What to work on — From the records below, please repeat exactly the line that has "tokens and places.", the line that has "- A second DMA", and every line between them, and nothing else.

[Input for this task Boundary: Start]

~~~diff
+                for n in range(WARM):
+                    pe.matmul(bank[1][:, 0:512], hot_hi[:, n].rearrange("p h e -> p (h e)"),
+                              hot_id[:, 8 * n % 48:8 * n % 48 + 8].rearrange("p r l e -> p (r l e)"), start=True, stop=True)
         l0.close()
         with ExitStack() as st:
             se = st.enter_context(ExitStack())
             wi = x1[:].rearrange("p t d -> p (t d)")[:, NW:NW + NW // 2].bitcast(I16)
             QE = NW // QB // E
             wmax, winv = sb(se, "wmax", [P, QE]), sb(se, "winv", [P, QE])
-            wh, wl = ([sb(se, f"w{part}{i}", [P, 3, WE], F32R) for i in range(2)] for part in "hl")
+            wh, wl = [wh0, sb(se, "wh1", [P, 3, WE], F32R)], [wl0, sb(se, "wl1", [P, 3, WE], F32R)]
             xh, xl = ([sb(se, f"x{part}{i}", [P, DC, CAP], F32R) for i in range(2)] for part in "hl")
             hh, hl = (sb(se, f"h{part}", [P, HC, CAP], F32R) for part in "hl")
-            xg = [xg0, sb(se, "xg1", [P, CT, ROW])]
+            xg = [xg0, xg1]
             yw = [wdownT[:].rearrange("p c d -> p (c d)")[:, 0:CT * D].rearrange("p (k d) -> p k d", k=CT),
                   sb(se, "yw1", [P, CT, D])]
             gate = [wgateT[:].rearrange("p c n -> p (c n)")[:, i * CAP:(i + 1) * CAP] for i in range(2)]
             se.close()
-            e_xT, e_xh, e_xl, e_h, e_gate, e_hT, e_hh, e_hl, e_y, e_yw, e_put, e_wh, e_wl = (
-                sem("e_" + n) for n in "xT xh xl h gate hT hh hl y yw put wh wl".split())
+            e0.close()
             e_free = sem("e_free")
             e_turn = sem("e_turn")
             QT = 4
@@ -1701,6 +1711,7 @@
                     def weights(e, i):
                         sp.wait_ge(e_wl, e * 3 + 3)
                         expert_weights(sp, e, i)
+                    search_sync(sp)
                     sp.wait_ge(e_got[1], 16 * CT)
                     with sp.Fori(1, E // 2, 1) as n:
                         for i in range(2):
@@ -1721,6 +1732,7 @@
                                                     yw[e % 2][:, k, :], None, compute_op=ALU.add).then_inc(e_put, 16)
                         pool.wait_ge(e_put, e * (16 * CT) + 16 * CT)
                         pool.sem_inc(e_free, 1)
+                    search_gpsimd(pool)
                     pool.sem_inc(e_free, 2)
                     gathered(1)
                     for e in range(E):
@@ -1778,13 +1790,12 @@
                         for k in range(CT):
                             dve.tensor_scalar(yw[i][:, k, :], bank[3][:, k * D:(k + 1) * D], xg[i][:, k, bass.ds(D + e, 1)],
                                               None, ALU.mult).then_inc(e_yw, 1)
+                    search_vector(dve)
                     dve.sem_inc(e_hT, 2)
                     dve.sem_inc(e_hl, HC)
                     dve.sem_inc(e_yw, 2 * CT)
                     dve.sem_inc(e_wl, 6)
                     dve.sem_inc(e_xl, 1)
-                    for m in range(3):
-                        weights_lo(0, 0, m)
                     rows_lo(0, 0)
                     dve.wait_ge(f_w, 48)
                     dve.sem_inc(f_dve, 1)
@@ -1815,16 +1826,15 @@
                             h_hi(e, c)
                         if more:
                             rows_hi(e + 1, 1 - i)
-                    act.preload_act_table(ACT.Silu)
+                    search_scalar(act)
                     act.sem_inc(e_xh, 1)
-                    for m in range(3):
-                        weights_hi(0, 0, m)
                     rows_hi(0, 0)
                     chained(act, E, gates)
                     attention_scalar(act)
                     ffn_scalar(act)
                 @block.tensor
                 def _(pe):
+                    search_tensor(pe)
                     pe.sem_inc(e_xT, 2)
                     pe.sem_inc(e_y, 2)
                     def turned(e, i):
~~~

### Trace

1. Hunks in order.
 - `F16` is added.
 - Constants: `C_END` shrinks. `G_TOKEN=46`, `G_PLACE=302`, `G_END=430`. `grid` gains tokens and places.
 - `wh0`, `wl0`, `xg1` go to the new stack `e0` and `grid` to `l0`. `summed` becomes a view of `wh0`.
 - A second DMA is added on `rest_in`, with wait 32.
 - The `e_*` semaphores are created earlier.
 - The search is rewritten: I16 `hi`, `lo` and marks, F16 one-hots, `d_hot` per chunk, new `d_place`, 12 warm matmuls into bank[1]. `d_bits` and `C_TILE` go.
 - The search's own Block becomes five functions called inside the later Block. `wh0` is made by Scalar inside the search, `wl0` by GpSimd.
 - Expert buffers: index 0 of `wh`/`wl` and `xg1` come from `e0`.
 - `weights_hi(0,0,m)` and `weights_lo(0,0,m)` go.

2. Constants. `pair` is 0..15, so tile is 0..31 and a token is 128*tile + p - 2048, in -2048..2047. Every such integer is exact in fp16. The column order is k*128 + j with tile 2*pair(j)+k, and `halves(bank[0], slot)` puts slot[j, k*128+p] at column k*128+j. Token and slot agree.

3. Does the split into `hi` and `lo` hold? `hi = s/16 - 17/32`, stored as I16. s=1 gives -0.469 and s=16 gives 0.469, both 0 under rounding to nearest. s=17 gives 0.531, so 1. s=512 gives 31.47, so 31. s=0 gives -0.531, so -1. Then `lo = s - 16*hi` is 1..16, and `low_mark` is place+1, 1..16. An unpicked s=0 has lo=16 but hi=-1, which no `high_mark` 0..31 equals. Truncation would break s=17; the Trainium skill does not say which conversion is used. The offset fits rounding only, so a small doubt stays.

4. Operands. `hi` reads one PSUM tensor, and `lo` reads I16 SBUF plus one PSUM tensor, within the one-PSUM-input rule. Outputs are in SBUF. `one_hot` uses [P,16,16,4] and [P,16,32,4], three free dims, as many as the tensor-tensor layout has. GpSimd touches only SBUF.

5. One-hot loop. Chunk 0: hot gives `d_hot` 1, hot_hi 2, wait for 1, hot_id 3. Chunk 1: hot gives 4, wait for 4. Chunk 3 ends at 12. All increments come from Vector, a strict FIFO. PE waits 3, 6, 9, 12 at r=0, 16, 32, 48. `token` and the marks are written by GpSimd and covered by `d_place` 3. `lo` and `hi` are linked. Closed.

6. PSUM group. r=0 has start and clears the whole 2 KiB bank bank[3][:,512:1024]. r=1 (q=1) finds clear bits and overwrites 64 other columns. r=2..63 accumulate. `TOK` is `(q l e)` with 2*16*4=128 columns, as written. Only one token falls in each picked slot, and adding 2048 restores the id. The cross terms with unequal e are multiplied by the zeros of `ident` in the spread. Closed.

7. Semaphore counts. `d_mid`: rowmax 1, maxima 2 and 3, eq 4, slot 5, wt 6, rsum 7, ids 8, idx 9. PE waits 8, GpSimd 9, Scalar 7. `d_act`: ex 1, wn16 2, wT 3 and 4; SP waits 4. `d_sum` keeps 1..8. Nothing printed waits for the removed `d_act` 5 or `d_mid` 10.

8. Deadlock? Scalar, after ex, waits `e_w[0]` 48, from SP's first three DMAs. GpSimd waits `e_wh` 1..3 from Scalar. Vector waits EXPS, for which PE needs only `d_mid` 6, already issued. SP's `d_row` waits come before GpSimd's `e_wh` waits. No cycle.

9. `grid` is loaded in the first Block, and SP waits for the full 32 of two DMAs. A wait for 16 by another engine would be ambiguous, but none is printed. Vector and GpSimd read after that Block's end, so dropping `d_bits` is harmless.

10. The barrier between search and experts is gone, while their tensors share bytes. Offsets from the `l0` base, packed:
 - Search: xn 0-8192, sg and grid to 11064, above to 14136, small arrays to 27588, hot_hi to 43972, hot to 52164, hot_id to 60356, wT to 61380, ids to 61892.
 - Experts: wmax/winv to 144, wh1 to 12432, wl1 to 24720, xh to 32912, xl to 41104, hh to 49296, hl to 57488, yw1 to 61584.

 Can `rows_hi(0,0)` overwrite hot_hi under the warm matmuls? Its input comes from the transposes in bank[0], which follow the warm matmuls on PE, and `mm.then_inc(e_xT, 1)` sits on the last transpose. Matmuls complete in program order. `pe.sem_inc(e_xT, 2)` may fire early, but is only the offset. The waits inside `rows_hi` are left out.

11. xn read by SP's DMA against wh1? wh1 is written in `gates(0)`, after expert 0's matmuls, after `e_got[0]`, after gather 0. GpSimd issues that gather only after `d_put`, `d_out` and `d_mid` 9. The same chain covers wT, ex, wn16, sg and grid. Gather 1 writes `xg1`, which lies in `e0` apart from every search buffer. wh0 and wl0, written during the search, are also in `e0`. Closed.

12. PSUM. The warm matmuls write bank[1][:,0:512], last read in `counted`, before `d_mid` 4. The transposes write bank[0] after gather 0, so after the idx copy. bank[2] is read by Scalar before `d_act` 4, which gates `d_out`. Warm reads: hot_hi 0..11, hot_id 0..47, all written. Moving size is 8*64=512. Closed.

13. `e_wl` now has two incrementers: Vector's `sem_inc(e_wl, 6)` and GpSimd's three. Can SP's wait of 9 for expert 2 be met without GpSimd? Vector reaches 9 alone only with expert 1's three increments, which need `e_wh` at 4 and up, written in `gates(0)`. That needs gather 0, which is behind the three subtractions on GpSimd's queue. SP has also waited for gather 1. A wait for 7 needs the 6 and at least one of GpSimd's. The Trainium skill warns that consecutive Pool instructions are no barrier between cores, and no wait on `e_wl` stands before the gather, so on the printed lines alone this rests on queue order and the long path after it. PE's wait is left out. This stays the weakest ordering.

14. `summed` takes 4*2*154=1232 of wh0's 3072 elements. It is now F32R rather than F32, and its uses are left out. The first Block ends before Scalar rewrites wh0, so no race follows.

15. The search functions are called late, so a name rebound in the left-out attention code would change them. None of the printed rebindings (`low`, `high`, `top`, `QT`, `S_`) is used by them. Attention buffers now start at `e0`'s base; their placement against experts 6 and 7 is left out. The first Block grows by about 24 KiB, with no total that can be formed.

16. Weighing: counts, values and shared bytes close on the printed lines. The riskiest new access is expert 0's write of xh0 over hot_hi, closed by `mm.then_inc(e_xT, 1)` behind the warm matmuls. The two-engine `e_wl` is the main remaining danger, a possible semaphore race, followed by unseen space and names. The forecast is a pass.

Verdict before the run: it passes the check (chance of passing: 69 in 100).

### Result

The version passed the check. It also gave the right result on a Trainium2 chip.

[Input for this task Boundary: End]

Problem solution —
 - Constants: `C_END` shrinks. `G_TOKEN=46`, `G_PLACE=302`, `G_END=430`. `grid` gains tokens and places.
 - `wh0`, `wl0`, `xg1` go to the new stack `e0` and `grid` to `l0`. `summed` becomes a view of `wh0`.
 - A second DMA is added on `rest_in`, with wait 32.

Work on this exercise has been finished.